System-on-chip (SoC) and system-in-package (SiP) solutions offer benefits in terms of component count and complexity. Thus, it’s important for designers to understand the pros and cons of each when choosing the most suitable solution, says Bill Saperstein, a system architect with AMI Semiconductor.
SoC solutions can contain analogue, digital, or mixed-signal circuits, and they feature IP that’s often in the form of a soft macro synthesised to the target silicon. IP may also take the form of a hard macro targeted to a specific silicon technology and process. Either way, “reusable” IP, which has been previously proven and characterised in silicon, is essential to successful SoC design.
A critical hurdle for SoC development is the integration of increasingly sophisticated IP into the design. Furthermore, for specialised hard macros, the IP may only be available in a limited number of processes. Integration also becomes more difficult if the IP modules don’t provide for common interfaces.
Once integration is achieved, major effort must be given to verification, which can take over 60% of the design cycle and require costly and sophisticated EDA tools. In addition, as chips become more complicated, there’s a need to push for more advanced silicon processes to attain smaller die size and lower power. These cutting- edge processes entail significant NRE costs, and even more costly EDA tools.
The SoC NRE challenge can be significant when including IP investment, EDA tools, and silicon processes. Then there’s the often long development time required for front-end design and verification as well as backend placement, routing, and timing closure. Put that all together, and SoC development costs can run into the tens of millions with extended development cycles.
SiP solutions assemble active electronic components (package or die) of different functionality, plus other devices such as passives, MEMS, or optical components, in a single package.
In general, there are three technology types: module (single/ multichip), stacked die, and 3D packaging. Modules are standard packages incorporating one or more horizontally arranged die. They contain chiplevel interconnects (wire bond or flip-chip) and optional surfacemount passive and active components on a substrate that provides interchip connections, controlled impedance lines, and grounding structures, all in a protective casing.
Stacked-die packages consist of multiple vertically stacked die with chip-level interconnects to a substrate enclosed in a standard package format. And 3D packaging is a combination of standard pre-packaged devices or components using laminate, ceramic, flex, or lead-frame substrates stacked vertically with package-level interconnects.

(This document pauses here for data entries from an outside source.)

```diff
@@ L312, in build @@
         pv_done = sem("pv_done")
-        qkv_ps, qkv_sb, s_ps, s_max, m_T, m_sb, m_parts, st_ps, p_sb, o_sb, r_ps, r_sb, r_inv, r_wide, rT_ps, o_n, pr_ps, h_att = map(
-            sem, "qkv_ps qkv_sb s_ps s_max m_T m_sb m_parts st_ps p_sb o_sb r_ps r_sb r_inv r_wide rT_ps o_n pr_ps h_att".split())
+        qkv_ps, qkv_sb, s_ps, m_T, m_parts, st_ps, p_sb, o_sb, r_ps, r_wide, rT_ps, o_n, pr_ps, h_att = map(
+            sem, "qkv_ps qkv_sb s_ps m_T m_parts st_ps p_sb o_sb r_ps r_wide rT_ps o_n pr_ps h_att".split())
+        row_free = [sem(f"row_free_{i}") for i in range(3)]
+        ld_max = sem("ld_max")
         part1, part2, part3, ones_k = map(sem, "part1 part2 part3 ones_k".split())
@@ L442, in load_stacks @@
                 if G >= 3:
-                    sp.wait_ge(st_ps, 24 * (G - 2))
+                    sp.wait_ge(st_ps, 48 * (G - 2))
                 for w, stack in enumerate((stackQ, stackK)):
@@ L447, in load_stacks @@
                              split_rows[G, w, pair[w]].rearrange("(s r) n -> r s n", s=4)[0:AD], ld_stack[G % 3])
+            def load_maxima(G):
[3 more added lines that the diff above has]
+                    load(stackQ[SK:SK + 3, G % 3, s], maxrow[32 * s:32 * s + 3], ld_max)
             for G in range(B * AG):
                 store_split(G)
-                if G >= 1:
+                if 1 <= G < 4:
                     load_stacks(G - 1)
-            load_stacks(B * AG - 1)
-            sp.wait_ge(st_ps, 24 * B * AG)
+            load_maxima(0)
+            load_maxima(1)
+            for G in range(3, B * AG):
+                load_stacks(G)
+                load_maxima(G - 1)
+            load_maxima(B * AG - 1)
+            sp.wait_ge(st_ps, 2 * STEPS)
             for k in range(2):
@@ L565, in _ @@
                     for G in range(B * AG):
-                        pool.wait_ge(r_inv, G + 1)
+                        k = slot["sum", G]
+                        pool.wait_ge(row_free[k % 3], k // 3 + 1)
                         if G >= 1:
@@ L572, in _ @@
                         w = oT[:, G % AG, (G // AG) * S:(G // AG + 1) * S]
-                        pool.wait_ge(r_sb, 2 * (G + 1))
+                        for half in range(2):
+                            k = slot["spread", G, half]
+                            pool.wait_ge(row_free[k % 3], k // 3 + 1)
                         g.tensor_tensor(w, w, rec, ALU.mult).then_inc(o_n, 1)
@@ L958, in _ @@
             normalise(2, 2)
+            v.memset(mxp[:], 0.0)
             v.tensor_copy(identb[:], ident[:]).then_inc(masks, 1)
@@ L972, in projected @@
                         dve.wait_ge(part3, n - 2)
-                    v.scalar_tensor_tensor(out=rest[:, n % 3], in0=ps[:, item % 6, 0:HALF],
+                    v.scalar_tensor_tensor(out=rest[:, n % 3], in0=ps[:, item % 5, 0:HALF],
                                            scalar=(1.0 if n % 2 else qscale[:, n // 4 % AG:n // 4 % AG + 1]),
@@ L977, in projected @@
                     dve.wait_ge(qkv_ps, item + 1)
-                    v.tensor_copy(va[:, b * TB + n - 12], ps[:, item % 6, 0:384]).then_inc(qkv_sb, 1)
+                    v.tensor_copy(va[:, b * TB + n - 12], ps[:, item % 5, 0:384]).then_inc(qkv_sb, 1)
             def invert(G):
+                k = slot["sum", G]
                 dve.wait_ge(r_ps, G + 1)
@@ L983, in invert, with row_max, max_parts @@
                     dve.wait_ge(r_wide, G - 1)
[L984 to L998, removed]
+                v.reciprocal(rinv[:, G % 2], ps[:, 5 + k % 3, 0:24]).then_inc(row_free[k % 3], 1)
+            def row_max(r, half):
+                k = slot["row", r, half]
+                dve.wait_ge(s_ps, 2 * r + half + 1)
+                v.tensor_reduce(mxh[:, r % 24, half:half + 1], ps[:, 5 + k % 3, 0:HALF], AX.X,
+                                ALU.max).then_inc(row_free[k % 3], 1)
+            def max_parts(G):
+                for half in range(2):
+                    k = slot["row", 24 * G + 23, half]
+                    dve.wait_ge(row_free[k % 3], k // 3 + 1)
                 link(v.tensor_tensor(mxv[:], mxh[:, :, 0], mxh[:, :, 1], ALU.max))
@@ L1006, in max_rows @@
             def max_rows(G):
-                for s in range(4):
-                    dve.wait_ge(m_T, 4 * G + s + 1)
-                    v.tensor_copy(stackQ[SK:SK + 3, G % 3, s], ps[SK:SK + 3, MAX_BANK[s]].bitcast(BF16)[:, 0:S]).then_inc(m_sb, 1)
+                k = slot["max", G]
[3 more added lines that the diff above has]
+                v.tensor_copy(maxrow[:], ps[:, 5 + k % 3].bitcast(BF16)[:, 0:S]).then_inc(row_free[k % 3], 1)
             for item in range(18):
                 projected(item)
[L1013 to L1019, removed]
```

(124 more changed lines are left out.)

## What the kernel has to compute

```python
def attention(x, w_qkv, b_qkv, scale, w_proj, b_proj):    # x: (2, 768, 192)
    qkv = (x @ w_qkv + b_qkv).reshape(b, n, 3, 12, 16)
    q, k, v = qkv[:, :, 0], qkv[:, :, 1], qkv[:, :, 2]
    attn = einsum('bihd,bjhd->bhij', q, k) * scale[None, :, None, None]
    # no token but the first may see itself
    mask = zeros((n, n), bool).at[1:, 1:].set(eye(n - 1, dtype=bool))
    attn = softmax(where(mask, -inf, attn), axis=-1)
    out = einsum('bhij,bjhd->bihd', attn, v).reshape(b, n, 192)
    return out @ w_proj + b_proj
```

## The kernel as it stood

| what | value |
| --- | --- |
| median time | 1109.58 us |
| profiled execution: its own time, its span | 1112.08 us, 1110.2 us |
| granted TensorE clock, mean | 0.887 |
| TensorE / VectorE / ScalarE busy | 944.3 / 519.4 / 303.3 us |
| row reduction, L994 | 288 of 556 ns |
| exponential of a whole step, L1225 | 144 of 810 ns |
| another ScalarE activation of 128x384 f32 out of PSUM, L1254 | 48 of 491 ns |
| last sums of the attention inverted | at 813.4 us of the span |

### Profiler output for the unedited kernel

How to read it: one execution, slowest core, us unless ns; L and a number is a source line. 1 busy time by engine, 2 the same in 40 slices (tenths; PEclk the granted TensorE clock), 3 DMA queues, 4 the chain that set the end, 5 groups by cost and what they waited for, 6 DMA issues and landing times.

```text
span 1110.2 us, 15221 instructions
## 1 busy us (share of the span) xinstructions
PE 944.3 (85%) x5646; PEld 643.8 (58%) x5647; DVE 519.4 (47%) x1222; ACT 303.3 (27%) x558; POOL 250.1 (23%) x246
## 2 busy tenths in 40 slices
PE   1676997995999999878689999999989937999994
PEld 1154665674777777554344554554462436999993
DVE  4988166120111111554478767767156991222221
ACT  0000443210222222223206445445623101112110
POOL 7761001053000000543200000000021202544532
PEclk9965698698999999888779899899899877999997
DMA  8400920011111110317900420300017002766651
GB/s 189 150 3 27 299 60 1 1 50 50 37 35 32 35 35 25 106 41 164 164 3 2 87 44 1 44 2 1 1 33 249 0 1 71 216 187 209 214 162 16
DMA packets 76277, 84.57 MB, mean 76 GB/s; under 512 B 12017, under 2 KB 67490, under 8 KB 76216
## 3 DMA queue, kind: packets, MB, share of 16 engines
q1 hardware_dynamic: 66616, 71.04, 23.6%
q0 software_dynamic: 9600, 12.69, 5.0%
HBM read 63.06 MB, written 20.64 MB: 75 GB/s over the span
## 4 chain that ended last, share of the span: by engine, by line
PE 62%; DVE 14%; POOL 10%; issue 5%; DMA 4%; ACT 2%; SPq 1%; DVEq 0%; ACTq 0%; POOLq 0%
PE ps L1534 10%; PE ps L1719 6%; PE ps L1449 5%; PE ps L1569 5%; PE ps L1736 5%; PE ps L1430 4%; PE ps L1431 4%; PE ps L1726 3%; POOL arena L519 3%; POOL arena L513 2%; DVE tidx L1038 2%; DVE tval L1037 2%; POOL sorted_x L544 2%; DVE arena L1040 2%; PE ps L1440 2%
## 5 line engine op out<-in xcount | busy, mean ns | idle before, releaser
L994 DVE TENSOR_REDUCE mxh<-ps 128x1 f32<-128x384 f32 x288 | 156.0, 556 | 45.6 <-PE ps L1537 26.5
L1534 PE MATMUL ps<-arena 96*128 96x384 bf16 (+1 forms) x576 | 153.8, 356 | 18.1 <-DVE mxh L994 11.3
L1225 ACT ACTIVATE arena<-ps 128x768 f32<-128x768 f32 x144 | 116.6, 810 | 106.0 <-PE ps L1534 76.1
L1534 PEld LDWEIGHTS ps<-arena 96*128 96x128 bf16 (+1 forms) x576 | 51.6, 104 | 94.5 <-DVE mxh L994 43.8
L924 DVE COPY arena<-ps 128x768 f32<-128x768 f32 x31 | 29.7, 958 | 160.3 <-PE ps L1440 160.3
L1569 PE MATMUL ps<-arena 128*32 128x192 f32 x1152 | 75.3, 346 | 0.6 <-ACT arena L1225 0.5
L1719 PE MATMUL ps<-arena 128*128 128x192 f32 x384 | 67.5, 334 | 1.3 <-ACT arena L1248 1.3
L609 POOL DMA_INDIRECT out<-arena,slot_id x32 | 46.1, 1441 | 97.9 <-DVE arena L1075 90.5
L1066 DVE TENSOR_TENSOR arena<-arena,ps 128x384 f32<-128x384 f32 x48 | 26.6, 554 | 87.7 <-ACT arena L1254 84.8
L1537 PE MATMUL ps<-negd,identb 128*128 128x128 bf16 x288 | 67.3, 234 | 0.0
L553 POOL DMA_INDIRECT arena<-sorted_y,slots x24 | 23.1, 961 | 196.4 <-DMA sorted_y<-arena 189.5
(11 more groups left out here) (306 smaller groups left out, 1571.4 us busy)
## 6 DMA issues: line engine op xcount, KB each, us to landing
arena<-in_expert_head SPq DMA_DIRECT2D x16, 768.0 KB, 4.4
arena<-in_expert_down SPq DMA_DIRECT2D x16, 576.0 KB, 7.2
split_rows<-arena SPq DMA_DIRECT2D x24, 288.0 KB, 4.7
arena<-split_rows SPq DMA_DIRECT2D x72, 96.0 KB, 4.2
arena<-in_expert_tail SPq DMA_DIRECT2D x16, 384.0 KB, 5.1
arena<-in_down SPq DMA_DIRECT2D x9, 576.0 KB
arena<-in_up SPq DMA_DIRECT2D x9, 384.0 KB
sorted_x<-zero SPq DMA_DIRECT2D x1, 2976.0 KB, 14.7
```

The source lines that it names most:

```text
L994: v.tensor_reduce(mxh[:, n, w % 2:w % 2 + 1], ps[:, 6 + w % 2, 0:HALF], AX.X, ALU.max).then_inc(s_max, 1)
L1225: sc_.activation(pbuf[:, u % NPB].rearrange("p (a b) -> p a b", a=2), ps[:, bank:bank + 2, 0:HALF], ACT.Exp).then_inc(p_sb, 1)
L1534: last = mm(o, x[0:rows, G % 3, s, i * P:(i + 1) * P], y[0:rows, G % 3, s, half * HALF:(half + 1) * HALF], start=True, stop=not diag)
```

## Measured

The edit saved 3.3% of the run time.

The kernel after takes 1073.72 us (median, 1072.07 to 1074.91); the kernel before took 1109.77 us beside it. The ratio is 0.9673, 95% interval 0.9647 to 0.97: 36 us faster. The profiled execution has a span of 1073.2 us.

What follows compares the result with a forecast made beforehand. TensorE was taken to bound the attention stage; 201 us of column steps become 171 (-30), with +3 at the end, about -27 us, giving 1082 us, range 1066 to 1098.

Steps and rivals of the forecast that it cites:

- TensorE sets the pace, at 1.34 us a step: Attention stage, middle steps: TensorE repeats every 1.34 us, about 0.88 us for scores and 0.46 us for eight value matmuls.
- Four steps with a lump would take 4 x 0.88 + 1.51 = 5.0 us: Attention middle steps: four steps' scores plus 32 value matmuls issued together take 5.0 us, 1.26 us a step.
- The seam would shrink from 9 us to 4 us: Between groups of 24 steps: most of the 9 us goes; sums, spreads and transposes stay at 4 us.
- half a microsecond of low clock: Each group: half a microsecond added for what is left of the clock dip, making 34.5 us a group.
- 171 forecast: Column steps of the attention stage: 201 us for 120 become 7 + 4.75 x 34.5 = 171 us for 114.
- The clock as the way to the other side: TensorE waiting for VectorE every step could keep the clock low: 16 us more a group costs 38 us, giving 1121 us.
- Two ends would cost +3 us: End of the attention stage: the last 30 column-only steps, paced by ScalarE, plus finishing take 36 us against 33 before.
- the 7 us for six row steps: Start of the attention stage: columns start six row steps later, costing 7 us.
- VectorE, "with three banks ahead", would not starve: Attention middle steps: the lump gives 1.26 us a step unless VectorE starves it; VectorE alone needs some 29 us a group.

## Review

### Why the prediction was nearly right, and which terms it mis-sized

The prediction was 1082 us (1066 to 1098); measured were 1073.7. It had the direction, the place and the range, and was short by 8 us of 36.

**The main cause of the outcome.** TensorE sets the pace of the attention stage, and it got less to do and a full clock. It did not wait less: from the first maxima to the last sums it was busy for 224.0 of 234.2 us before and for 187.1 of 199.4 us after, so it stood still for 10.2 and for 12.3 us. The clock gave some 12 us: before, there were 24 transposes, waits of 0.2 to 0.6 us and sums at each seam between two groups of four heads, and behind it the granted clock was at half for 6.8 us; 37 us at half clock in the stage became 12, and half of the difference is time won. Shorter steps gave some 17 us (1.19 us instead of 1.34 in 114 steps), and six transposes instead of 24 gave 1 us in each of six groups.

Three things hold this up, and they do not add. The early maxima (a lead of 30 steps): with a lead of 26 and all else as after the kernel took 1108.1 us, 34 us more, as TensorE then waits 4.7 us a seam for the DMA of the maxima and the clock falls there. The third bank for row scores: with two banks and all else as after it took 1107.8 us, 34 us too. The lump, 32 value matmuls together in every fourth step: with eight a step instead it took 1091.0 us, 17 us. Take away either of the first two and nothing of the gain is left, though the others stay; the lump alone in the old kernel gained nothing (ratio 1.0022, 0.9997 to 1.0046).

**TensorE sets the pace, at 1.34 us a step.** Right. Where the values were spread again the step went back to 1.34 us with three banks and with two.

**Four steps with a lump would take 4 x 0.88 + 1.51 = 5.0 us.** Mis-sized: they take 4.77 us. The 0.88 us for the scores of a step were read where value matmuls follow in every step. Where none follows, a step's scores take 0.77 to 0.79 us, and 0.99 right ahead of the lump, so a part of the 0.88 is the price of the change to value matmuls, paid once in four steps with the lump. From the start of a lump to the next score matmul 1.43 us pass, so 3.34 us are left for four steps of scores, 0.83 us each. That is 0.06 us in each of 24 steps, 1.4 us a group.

A key advantage of SiP is flexibility of device integration. SiP also allows for complex or specialised chips that provide functionality difficult or impossible to integrate into a single SoC. For example, high-performance GaAs designs can be combined with standard CMOS digital chips for an RF application.
Usually, SiP development is shorter since the components don’t require as much design verification (at the functional level). Thus, the cost to develop a SiP design can be substantially lower than an SoC. Furthermore, if a complicated substrate is limited only to the SiP module, then fewer layers will be required on the system board. This reduces system costs, allowing changes to be focused on the SiP rather than the board itself.
There are, however, challenges facing SiP development, not least in terms of cost and development time for new packaging technologies. Although this technology has matured into the mainstream, it’s primarily offered by first-tier packaging and testing houses. Furthermore, many of the EDA tools for high-speed electrical/ mechanical system designs that would favour the SiP aren’t commercially available. Thus, they require in-house development. Current silicon design EDA tools don’t completely cover the mechanical aspects of SiP designs.
Another key challenge is the availability of known-good die (KGD) when trying to incorporate bare die onto a module’s substrate. Many IC manufacturers don’t offer KGD solutions as standard, typically because KGD produces a more challenging test flow and process than standard packaged parts. In particular, full functionality must be performed at the wafer level rather than at the package level.
The table offers a comparison of key criteria relating to SoC and SiP technologies. For those applications requiring lowest power, highest clock rates, and lowest costs, SoC seems to be a good match, even if new IP is needed. For those applications that need a fully functional, highly specialised module that can be easily integrated into a system, the SiP seems most appropriate. Localising different component technology within a SiP module reduces the complexity and cost of the system board, ultimately removing this design burden from the system engineer.